I have more than enough to do; just not enough time. :D Pretty standard problems. The last week of the month is pretty hectic, and I usually get little time to read emails and reply to them until the next month.
— Rob
For the past 2–3 months, you have sent the vast majority of emails on this list, this is not what I would consider normal
To understand just how bad I was breaking this rule, I created https://email.catcounter.guru/ for anyone on the list to see where they currently stand with their post-ratio in comparison to others. It is updated every two hours, and you can enter an email address in the top-right to unmask an email address, otherwise the email addresses are anonymous.
lol, nice. I somehow only managed to guess the top two. I think it's bugged. No way I can't figure out another in the top 5 😏At least you found something to keep yourself busy!
You are in the top 10 for the day ;) but not yet past a 10% posting ratio at some point in the range, which is how to end up on the graph. Otherwise it gets too noisy with very many people only sending in one or two emails per day. If you change the window to 7 days, you should show up since you've been pretty active in the last week.
This is off topic. Please don't spoil this thread with this. Remeber that over a thousand people receive this.
cheers
Derick
The null option is always an option, yes. The thing to understand is that today, we already have erased generics, via PHPStan/Psalm. That's one reason I am, personally, against erased generics in the language proper. They don't really offer anything we don't have already.
As for making docblock generics "official", one, as I noted I hate the current syntax. :-) Two, that seems unwise as long as PHP still has an option to remove comments/docblocks at compile time. Even if it's not used much anymore, the option is still there, AFAIK.

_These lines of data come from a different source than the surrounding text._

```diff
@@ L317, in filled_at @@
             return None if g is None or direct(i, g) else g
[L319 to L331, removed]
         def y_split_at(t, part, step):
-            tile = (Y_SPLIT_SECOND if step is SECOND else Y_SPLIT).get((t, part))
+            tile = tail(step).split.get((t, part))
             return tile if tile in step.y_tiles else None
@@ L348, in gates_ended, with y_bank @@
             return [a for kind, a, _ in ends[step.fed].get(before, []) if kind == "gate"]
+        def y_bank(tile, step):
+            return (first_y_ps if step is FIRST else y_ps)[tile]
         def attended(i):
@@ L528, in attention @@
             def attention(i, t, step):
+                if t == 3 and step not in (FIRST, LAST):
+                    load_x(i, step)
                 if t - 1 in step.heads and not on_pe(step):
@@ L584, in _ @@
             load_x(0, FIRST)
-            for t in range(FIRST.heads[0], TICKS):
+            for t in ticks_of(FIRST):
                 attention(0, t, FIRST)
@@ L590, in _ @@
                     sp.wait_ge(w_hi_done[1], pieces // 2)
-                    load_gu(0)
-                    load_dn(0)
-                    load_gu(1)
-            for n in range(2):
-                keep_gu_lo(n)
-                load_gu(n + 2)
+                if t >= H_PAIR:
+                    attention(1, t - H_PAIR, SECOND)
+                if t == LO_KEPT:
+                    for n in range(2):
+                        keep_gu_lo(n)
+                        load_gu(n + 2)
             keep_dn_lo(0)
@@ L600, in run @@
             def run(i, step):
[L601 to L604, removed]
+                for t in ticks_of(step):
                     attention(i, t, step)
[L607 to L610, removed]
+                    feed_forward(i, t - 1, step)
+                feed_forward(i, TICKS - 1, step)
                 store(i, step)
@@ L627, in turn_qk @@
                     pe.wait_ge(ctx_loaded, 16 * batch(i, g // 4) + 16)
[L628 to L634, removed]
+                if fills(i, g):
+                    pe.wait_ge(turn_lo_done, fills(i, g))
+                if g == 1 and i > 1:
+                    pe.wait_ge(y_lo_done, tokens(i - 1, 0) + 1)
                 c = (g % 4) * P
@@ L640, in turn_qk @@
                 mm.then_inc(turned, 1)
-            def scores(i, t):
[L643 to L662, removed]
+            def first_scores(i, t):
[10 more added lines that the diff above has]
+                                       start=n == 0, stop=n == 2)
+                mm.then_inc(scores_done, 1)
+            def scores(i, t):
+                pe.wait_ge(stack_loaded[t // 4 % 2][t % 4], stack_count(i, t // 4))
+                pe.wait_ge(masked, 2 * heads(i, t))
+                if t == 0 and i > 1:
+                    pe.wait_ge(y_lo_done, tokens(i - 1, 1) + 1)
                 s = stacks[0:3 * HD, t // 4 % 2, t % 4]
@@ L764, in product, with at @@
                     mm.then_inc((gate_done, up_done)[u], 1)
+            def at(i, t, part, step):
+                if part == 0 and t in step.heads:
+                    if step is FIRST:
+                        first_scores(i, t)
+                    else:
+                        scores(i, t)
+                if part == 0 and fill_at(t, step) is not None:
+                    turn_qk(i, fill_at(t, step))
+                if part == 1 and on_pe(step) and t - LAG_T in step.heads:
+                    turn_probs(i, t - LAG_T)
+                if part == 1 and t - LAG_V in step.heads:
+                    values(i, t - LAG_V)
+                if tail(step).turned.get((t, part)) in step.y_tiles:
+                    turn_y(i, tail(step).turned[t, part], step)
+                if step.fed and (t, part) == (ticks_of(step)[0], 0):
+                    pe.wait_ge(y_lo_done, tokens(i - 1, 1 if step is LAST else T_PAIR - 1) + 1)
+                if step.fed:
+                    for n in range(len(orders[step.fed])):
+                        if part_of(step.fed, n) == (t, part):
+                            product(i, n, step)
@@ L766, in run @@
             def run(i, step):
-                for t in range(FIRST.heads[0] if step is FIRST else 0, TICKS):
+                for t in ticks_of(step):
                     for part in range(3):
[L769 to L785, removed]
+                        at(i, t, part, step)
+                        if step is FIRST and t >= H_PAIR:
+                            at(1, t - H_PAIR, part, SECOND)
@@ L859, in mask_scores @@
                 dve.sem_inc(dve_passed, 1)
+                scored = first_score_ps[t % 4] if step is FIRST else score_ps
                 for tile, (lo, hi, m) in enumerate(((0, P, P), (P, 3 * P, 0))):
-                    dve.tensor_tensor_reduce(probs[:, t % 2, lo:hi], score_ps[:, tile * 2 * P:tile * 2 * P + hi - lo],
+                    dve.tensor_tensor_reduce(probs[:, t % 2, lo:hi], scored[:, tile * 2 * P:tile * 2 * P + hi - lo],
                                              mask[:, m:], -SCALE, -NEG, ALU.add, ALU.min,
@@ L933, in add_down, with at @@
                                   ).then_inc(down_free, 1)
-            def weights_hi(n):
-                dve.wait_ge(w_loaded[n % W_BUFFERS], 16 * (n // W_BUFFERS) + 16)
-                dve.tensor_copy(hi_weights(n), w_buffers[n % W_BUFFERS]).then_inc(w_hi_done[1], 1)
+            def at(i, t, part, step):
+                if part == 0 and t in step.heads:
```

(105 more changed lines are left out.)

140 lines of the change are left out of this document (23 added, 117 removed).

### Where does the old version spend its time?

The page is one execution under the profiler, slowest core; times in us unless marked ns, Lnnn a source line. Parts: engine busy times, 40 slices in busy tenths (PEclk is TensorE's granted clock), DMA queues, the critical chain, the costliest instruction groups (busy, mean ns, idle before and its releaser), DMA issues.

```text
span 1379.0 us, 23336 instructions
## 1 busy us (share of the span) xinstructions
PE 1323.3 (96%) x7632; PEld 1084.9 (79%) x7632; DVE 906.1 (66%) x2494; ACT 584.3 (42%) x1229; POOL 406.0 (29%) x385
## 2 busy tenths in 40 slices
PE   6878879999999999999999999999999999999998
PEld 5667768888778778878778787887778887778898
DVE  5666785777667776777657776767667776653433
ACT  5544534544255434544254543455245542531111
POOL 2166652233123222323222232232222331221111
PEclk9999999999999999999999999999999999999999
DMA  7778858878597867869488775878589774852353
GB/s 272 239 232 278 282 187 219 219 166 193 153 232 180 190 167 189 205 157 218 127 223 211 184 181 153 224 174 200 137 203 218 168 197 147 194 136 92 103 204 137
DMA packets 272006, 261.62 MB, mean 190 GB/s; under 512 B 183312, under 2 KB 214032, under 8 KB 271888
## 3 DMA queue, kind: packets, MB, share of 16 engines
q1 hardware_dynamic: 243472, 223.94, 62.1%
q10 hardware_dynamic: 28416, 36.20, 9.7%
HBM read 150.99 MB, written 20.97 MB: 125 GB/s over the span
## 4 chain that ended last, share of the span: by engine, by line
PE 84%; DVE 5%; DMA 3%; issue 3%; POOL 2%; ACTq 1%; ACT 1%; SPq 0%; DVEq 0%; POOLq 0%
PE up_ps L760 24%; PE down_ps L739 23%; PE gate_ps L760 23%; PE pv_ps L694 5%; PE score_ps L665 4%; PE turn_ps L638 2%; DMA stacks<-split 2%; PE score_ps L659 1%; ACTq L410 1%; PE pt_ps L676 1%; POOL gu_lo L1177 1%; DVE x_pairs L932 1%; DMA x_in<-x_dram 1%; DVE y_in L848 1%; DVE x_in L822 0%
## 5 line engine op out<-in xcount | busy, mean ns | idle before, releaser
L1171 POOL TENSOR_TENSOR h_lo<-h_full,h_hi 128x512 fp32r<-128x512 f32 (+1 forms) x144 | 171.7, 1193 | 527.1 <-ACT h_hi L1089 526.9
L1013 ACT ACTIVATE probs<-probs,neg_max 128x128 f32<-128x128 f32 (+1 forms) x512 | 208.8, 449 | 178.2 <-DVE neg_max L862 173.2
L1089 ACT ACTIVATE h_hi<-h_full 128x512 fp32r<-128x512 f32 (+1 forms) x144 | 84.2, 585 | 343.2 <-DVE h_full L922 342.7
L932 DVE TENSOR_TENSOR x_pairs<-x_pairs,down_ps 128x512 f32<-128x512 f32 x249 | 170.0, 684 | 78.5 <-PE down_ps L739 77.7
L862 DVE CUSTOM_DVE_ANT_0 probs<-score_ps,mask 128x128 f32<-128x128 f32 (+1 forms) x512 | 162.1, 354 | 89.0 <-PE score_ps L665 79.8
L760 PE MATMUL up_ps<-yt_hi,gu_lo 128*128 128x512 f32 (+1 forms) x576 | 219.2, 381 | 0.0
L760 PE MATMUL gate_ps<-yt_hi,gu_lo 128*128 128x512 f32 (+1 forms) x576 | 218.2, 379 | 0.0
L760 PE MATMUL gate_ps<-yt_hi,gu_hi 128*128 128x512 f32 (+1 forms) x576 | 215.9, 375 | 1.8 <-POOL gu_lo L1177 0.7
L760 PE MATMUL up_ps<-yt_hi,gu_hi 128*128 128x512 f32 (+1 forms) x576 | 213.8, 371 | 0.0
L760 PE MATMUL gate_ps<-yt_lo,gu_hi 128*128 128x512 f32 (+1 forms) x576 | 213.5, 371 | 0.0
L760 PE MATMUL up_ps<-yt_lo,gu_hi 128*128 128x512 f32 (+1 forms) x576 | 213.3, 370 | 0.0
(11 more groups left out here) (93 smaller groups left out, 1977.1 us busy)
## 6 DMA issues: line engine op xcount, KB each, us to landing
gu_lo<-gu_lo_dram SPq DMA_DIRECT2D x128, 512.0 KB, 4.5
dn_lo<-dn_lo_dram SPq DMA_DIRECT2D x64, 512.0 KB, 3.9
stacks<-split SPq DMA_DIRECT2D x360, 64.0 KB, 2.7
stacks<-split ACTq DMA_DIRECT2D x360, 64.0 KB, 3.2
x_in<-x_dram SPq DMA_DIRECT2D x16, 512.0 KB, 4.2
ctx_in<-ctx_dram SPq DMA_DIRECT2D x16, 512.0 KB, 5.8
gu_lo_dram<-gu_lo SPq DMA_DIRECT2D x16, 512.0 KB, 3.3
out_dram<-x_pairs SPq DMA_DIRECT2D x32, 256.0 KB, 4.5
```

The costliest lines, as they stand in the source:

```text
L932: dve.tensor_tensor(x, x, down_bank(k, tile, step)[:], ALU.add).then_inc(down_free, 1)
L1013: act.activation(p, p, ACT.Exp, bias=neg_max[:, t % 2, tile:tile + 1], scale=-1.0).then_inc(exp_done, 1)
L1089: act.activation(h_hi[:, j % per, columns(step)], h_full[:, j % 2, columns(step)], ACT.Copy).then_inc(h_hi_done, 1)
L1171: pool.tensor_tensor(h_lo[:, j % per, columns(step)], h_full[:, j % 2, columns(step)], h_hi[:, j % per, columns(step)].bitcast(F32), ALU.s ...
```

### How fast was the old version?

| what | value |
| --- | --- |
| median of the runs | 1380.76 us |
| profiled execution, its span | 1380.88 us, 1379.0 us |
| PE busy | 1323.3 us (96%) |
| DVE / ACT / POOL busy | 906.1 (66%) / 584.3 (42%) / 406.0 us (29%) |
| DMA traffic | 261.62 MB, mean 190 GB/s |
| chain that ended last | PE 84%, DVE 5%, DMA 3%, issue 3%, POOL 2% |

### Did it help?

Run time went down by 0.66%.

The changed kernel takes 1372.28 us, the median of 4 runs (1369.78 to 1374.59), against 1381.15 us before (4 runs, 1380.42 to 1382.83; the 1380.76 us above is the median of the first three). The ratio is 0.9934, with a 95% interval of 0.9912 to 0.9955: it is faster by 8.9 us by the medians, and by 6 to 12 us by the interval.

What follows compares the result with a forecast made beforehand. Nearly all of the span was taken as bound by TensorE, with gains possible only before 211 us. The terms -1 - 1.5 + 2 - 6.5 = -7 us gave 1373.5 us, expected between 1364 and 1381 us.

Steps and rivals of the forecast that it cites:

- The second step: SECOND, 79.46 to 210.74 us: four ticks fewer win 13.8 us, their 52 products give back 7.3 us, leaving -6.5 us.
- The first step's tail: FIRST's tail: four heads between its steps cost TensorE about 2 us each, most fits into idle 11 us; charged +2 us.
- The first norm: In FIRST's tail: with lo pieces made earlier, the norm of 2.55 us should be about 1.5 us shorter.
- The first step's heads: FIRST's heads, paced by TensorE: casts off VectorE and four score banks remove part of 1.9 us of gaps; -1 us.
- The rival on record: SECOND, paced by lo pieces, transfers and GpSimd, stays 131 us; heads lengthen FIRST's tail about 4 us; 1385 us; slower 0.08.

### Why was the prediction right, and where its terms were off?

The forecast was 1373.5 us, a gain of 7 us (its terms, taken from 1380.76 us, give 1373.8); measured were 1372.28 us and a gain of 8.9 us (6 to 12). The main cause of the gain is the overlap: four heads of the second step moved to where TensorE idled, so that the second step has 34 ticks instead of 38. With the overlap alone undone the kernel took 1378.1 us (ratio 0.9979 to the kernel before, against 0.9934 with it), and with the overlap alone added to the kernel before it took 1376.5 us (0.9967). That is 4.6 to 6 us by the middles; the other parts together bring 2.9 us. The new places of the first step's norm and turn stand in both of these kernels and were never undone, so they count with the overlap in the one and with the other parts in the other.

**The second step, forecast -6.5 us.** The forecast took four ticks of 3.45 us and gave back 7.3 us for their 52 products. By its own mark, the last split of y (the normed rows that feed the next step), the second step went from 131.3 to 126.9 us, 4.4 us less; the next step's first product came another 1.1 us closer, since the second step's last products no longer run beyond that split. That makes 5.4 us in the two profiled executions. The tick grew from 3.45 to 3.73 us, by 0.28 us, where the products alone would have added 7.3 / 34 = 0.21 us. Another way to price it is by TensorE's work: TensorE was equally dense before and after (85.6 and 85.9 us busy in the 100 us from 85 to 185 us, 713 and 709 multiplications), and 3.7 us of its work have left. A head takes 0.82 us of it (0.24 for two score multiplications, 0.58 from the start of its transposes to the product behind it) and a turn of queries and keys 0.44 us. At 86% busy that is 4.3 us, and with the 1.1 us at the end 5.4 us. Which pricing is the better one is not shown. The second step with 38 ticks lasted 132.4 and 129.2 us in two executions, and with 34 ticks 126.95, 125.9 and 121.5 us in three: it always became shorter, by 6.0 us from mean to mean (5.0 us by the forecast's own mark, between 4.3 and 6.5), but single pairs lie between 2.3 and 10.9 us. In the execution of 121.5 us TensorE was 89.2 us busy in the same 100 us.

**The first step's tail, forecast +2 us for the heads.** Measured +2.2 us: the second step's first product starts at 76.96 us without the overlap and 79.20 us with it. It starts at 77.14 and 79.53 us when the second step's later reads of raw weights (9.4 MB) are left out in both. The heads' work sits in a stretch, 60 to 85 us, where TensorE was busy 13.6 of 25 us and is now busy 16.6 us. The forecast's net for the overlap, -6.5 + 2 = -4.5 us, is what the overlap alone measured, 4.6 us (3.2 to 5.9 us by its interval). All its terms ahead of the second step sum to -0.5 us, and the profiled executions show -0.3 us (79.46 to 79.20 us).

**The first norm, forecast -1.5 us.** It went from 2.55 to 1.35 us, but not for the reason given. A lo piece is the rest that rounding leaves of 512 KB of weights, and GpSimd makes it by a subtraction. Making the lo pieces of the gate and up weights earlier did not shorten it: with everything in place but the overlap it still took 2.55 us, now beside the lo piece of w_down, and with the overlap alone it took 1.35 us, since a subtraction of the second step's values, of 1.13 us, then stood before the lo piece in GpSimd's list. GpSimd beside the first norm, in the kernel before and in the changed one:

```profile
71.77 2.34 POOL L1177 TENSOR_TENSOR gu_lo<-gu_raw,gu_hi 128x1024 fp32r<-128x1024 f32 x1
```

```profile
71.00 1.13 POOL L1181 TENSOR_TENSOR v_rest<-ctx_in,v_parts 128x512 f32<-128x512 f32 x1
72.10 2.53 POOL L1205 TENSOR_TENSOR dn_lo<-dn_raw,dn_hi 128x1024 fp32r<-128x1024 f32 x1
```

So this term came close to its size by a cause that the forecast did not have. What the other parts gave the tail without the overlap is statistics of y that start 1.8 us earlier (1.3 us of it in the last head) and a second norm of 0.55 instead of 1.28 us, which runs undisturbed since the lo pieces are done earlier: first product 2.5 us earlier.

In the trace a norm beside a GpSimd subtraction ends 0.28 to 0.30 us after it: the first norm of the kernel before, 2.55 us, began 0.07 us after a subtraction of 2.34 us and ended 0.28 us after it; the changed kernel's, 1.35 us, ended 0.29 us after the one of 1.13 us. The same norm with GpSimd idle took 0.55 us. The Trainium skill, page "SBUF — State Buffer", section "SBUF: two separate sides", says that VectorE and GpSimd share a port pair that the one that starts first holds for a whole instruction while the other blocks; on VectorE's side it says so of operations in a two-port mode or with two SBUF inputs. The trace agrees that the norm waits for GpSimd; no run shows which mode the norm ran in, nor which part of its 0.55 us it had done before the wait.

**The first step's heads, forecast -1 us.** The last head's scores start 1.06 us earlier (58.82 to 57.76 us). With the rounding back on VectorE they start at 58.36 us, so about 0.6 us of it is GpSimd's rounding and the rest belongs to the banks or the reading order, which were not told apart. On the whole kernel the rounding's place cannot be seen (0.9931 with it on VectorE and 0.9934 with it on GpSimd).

It seems you answered your own point here. Erased generics do bring
better syntax.
And that's before we even run into the long-standing Internals aversion to even recognizing the existence of 3rd party tools for fear of "endorsing" anything. (With the inexplicable exception of Docuwiki.)
Are you referring to this page: https://wiki.php.net/wiki/dokuwiki? It
doesn’t appear to be an endorsement and could be removed easily.
Additionally, there are several third-party extensions documented on
php.net, such as Swoole, Ds, Yaf, etc., which are, in a way, endorsed
by their inclusion.
Hi!
Arnaud, Larry, and I have been working on an article describing the
state of generics and collections, and related "experiments".You can find this article on the PHP Foundation's Blog:
https://thephp.foundation/blog/2024/08/19/state-of-generics-and-collections/cheers,
Derick
Hello,
I had an idea I wanted to share:
Since PHP Opcache now has an Intermediate Representation (IR), could we potentially store this IR in a file and recompile it on demand? This approach could make PHP ahead-of-time compiled (though I believe this already happens in-memory, to some extent, via opcache).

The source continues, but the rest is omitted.